■ Assignment ■
Wherever "bhsd" appears in a line of the listing, report that line.

**** Supplied material ****

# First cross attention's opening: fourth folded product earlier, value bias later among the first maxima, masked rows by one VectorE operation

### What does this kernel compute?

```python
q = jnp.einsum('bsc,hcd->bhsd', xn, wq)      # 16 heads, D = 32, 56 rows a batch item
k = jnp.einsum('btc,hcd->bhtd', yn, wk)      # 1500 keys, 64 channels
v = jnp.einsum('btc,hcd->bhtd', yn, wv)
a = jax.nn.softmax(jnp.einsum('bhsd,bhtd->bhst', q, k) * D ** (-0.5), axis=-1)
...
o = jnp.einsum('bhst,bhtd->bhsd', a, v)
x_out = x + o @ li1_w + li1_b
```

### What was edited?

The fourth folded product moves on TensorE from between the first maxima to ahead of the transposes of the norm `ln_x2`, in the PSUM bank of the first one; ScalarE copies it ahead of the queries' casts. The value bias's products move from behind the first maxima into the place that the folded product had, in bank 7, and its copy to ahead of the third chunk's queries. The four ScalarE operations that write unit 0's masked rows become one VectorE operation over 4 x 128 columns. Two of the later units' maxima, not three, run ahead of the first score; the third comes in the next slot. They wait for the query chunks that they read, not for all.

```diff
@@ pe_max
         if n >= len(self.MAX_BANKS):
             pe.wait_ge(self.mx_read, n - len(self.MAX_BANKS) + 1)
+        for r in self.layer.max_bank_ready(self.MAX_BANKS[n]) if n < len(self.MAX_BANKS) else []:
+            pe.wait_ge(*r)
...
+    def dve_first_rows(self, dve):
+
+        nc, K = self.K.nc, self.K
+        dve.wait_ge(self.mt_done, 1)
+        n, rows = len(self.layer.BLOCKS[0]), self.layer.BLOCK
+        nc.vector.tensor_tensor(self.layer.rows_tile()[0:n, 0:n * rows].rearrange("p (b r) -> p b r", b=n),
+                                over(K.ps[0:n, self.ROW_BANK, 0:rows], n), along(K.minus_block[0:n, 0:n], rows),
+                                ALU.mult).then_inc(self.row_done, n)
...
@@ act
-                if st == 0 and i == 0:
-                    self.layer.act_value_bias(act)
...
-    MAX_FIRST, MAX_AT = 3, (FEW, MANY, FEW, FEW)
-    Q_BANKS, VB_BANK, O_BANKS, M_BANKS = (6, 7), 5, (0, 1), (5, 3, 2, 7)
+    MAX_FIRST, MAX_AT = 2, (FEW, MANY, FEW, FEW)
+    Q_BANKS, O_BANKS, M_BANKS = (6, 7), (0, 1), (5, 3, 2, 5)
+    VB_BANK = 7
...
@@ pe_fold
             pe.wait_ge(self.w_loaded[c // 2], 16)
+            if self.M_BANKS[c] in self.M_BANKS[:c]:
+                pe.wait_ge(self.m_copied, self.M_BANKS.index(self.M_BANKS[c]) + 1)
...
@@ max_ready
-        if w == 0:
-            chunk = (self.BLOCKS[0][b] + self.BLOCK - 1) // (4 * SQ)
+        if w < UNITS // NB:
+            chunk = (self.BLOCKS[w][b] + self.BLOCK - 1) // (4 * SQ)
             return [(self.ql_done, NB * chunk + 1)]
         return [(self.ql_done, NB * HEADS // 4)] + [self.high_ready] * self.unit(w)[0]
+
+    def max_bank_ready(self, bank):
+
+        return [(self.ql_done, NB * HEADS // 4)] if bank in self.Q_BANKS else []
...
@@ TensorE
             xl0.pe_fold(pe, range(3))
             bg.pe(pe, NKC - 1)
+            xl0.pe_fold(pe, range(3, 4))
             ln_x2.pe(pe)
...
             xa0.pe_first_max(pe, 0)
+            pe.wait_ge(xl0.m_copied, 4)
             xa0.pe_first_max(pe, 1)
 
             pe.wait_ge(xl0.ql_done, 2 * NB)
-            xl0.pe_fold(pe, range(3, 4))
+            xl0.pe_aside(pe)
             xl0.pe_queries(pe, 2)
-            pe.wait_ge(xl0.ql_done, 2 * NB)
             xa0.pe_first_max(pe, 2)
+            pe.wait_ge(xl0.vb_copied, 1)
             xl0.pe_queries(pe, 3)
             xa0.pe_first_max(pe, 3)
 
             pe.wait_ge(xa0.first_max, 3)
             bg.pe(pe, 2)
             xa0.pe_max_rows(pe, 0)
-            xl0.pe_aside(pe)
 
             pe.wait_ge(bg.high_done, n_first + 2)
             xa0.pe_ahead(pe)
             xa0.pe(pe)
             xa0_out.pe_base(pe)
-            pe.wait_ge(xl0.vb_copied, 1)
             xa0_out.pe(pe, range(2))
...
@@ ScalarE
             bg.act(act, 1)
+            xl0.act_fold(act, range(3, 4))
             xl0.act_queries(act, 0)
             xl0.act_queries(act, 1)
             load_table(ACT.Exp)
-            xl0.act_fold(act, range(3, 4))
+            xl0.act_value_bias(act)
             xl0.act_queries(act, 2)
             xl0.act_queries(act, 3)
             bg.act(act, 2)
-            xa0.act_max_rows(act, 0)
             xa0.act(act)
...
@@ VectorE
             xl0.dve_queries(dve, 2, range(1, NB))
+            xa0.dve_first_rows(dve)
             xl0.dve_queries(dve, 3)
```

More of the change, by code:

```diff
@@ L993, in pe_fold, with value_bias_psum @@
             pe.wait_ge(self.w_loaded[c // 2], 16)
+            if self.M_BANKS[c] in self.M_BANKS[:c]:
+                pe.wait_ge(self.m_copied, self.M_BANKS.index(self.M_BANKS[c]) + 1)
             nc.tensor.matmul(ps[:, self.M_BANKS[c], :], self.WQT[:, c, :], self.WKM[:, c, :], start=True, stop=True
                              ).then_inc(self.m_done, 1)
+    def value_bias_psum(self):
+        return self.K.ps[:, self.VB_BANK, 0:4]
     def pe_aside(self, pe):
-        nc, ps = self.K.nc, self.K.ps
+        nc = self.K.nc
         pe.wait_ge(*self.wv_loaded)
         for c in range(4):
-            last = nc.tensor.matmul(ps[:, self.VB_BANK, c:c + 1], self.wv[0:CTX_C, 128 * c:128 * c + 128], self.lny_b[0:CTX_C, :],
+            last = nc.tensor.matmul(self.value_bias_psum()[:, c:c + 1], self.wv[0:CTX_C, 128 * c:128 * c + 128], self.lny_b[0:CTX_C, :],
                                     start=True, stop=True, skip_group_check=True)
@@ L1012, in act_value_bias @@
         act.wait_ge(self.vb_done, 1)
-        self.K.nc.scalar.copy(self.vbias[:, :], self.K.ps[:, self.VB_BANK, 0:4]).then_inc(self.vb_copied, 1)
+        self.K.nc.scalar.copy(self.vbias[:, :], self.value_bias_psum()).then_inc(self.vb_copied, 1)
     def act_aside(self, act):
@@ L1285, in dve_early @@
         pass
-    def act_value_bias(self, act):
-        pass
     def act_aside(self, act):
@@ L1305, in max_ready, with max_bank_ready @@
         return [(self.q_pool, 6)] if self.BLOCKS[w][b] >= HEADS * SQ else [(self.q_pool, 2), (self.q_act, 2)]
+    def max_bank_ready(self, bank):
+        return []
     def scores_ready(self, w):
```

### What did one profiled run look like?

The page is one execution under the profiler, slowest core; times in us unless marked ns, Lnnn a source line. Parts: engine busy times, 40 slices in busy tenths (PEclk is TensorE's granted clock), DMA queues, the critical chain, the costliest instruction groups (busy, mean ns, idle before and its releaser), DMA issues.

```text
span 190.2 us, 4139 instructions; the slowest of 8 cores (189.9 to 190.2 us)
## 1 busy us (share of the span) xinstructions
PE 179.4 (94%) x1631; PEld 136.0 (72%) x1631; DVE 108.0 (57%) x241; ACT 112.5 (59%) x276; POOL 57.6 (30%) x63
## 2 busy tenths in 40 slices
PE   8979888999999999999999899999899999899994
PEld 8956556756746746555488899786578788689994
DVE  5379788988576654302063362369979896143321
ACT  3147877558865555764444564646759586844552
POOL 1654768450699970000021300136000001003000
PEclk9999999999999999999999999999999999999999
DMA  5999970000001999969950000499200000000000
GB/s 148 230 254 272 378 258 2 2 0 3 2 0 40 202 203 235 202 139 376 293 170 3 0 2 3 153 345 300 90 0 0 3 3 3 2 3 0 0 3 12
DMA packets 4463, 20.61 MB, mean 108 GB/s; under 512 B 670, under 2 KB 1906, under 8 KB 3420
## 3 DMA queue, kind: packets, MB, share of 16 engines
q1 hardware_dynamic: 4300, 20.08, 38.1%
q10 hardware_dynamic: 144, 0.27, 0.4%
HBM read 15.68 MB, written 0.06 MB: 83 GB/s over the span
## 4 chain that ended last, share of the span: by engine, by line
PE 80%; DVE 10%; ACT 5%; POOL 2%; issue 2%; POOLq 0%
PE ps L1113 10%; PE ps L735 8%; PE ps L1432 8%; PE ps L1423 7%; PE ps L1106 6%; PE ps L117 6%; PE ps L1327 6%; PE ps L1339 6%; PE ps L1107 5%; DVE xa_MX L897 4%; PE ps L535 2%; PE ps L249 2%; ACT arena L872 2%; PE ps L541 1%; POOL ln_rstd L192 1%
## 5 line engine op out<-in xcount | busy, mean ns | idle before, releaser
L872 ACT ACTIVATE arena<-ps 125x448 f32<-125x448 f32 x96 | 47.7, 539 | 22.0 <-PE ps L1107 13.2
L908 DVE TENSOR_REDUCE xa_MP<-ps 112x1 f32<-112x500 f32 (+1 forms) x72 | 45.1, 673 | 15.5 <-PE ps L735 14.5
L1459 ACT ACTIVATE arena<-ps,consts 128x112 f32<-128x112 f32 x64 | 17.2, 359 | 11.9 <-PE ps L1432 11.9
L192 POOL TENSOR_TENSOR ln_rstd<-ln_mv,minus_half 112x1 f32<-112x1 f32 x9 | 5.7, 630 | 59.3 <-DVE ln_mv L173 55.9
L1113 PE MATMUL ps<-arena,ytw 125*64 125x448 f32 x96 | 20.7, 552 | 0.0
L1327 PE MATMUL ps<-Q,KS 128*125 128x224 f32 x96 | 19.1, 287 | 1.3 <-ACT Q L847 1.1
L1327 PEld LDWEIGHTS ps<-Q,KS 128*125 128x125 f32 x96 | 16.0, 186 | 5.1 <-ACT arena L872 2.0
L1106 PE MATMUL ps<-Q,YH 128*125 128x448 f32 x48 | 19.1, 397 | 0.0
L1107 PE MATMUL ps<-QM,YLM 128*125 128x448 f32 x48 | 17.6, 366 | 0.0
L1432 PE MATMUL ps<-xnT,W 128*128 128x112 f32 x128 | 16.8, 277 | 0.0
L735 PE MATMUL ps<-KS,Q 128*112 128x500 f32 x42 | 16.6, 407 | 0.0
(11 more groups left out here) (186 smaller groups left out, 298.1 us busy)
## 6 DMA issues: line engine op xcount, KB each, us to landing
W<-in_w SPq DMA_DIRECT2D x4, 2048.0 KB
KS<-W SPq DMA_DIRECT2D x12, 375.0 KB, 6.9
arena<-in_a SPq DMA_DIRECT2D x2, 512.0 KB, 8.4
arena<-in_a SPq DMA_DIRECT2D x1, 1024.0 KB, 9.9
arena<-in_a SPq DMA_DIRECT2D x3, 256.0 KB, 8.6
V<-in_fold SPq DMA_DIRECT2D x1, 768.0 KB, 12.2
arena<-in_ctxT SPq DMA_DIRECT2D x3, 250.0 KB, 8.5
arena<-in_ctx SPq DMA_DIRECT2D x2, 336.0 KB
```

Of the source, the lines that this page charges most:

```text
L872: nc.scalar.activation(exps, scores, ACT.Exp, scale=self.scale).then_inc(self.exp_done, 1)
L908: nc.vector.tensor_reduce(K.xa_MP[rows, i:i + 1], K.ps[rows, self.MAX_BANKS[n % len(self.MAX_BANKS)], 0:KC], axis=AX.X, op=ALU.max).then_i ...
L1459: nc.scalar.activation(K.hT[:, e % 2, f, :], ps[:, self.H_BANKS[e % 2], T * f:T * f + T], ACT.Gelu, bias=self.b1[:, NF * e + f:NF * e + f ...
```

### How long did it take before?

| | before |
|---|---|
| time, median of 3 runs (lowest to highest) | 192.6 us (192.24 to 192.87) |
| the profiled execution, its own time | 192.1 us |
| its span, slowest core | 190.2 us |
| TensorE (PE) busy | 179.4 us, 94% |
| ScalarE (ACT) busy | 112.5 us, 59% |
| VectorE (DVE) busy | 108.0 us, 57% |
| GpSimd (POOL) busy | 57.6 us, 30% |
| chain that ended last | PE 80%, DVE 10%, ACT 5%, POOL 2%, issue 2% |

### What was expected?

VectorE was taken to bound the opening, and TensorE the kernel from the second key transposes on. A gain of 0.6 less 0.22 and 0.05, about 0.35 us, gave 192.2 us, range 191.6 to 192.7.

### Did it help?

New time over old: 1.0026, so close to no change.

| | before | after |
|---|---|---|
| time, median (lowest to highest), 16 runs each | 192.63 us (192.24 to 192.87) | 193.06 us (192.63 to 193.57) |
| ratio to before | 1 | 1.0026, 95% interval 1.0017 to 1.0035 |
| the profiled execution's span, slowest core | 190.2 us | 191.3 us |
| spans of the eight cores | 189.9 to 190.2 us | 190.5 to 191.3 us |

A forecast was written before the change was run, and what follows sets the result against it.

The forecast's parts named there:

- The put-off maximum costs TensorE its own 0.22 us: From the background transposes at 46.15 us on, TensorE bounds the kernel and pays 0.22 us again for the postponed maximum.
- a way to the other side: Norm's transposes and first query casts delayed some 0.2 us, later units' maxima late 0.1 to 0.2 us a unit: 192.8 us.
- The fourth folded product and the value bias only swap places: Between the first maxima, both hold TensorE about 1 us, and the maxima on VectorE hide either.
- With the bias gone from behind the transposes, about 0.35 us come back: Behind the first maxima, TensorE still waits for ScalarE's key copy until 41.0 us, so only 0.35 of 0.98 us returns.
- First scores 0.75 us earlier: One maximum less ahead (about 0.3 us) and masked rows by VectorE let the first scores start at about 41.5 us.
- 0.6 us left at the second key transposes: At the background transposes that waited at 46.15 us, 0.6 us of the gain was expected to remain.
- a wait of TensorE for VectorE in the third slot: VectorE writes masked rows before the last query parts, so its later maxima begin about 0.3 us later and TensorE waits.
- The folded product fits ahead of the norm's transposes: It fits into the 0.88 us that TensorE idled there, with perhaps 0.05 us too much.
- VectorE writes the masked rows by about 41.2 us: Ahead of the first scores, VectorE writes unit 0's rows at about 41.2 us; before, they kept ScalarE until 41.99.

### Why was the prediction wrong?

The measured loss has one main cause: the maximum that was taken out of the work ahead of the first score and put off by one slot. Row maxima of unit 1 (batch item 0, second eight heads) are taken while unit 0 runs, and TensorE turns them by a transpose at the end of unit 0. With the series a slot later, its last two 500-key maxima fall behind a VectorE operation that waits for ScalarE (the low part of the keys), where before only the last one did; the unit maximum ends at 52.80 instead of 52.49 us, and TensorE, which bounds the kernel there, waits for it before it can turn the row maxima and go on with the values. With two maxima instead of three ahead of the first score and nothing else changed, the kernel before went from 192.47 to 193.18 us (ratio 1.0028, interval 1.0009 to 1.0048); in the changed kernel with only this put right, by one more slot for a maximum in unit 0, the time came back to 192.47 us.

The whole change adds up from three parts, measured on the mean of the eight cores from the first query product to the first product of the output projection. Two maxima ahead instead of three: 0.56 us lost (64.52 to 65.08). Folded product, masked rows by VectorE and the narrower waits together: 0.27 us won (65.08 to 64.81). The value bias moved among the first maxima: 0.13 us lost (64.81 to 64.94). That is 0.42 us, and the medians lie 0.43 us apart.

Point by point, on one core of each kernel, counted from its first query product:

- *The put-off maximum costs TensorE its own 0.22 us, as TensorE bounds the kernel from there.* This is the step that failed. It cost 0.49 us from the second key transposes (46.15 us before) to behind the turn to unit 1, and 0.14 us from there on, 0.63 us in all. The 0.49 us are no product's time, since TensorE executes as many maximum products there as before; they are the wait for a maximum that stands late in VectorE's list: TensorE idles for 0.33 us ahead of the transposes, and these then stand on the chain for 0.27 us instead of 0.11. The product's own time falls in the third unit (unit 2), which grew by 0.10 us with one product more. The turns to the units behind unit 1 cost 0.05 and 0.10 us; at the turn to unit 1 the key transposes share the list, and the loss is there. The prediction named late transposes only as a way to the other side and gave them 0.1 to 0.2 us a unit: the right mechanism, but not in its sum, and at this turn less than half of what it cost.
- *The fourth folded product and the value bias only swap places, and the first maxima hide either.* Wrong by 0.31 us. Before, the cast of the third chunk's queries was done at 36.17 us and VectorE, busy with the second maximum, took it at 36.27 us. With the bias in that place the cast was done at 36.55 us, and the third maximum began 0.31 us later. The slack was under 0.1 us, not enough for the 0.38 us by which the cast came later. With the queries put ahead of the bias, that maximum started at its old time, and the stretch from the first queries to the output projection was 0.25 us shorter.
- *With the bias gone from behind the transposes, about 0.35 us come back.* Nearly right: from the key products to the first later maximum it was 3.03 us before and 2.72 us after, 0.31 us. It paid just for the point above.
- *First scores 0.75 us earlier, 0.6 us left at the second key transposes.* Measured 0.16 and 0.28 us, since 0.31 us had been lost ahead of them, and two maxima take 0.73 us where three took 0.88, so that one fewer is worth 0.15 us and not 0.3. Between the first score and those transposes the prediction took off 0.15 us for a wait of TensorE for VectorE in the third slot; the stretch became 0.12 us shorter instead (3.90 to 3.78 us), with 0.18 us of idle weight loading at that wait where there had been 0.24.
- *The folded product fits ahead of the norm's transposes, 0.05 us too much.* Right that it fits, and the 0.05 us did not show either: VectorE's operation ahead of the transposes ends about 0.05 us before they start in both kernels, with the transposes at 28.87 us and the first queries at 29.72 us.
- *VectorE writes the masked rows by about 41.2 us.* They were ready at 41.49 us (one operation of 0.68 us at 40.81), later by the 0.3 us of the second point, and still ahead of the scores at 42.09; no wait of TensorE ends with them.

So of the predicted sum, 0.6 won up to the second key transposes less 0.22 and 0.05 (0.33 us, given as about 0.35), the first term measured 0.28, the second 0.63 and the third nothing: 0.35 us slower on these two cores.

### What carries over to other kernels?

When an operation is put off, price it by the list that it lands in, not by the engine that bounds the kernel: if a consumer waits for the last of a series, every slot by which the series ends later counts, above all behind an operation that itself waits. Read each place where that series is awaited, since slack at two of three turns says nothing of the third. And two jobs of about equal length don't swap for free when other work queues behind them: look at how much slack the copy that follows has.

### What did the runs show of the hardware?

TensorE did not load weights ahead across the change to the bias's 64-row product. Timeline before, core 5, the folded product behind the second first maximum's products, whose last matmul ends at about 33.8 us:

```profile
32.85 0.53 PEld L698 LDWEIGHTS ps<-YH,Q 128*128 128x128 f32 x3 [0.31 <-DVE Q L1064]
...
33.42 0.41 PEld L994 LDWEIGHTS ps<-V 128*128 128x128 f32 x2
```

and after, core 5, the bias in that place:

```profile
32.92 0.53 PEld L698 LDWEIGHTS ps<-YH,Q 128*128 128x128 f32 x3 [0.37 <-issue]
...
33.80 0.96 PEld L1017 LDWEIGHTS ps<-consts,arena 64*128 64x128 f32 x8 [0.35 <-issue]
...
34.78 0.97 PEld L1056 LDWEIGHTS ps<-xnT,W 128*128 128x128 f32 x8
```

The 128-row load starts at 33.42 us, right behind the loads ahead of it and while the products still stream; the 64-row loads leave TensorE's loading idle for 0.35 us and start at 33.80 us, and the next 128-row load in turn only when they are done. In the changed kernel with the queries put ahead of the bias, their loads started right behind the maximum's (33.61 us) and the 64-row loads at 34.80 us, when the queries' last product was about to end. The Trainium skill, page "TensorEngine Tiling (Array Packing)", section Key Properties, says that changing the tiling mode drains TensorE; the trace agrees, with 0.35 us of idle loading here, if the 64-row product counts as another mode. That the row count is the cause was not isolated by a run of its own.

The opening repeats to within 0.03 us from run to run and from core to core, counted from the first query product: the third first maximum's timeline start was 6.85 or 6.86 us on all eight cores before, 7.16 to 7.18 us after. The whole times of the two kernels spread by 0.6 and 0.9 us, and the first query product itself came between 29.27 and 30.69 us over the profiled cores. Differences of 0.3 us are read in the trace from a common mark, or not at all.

****

■ Expected output ■
q = jnp.einsum('bsc,hcd->bhsd', xn, wq)      # 16 heads, D = 32, 56 rows a batch item
a = jax.nn.softmax(jnp.einsum('bhsd,bhtd->bhst', q, k) * D ** (-0.5), axis=-1)
o = jnp.einsum('bhst,bhtd->bhsd', a, v)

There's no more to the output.